Kekalahan itu jelas makin menyulitkan langkah Garuda Asia untuk lolos ke perempatfinal Piala Asia U-17 2026. Kini, Timnas Indonesia U-17 turun ke posisi ketiga di klasemen sementara Grup B, sementara untuk lolos fase grup mereka wajib finis dua besar!
Selanjutnya Timnas Indonesia U-17 wajib menang atas Jepang di partai terakhir Grup B. Hanya kemenangan nan bisa tetap menjaga asa Garuda Asia lolos ke perempatfinal.
Jalannya Pertandingan
Babak Pertama
Sejak peluit pertama dibunyikan, intensitas pertandingan langsung meninggi. Qatar U-17 mencoba mengambil inisiatif serangan, namun Timnas Indonesia U-17 merespons dengan permainan nan disiplin.
Peluang pertama Timnas Indonesia U-17 lahir di menit ketujuh melalui sepakan Peres Tjoe nan tetap menyamping tipis di sisi gawang lawan. Lalu momen krusial terjadi pada menit ke-14, berasal dari tendangan keras Noha Oliver nan mengenai tangan bek Qatar di area terlarang, wasit Veronica tanpa ragu menunjuk titik putih.

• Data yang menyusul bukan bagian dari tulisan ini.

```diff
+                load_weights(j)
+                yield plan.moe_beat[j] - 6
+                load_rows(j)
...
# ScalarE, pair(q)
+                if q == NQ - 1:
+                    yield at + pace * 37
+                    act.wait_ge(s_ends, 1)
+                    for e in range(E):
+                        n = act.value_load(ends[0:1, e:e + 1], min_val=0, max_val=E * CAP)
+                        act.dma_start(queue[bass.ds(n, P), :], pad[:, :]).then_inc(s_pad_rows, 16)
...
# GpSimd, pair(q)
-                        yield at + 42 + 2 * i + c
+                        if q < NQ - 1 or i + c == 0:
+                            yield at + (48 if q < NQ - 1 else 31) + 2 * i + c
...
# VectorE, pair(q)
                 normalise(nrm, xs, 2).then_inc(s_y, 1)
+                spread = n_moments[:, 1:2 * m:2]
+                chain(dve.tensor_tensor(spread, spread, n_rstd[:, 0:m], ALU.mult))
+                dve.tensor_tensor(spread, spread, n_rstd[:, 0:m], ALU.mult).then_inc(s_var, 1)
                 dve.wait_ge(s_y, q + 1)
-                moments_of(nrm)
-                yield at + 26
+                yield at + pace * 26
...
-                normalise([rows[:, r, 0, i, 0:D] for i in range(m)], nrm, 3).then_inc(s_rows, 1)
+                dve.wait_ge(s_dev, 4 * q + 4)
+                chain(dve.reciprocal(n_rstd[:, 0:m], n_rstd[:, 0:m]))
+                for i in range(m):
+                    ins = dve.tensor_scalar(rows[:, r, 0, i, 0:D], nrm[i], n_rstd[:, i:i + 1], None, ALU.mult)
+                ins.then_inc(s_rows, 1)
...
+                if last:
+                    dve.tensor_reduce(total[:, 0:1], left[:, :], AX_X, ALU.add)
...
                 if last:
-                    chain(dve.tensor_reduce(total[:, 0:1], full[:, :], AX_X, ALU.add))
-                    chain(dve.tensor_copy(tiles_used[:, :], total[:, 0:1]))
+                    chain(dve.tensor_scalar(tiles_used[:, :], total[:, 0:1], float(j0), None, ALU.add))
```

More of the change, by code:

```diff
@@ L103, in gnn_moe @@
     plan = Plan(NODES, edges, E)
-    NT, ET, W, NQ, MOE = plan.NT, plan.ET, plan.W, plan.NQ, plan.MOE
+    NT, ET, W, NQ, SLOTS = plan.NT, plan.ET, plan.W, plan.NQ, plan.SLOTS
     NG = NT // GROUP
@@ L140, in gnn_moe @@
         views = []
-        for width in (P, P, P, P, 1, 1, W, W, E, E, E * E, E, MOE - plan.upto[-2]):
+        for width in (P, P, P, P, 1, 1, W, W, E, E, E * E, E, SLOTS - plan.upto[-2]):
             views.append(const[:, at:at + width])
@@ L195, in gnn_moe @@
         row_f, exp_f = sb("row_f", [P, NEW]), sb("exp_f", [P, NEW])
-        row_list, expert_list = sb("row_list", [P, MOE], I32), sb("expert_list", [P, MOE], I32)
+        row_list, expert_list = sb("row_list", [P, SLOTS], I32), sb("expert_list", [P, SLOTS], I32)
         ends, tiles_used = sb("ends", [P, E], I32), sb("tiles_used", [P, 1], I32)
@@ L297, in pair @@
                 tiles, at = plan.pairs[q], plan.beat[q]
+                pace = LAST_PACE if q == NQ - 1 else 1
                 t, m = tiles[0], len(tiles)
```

Timnas Indonesia U-17 vs Qatar U-17. (Foto: PSSI)
Matthew Baker nan ditunjuk sebagai penyelenggara maju dengan penuh percaya diri. Sayangnya, tendangan bek jagoan Indonesia tersebut sukses dibaca dengan sempurna oleh kiper Qatar, Bakri Mohamed, nan menepis bola ke sisi kiri gawang. Skor 0-0 pun tetap memperkuat dan menjadi pukulan telak bagi mentalitas Garuda Muda di awal laga.
Setelah kegagalan penalti tersebut, Qatar mencoba bangkit dan bermain lebih rapi untuk mengurung pertahanan Timnas Indonesia U-17. Tekanan demi tekanan dilancarkan, termasuk kesempatan emas dari Mohamed Yehea pada menit ke-33 nan untungnya tetap melambung di atas mistar gawang nan dikawal Mike Rajasa.
Solidnya lini belakang Timnas Indonesia U-17 nan dipimpin oleh barisan pertahanan nan disiplin membikin para pemain Qatar frustrasi. Meski lebih banyak tertekan di pertengahan babak, Indonesia sesekali memberikan ancaman lewat skema serangan balik.